[Collected data entries]
---
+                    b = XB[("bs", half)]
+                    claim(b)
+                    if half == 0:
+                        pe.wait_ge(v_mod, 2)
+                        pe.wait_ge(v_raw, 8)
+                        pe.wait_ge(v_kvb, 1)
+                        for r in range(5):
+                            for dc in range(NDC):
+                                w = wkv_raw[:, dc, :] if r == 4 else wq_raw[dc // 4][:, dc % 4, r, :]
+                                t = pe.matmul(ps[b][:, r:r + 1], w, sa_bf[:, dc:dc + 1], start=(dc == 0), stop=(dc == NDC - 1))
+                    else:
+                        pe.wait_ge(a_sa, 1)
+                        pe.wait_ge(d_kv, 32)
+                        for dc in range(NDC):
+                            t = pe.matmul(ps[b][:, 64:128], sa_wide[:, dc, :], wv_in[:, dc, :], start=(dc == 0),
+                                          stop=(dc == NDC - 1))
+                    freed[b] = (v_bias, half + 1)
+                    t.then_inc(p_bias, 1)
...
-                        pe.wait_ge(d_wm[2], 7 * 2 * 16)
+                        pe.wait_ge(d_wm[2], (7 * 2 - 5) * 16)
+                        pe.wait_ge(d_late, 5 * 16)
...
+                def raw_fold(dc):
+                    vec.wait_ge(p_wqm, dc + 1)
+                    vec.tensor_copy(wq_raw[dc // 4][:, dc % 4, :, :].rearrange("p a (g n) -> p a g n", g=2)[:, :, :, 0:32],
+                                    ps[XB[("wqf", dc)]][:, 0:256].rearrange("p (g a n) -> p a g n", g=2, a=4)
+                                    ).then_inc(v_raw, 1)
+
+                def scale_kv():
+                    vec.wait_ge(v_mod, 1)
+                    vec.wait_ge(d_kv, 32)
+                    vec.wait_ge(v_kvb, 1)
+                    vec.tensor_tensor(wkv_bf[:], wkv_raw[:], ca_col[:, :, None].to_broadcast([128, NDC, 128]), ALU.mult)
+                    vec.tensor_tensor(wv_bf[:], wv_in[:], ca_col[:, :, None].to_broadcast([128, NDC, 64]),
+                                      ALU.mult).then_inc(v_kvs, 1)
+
---
■ **Problem to work on**
Using the records above, work out the number of lines that contain "None" and write only that number.

■ **Exercise solution**
2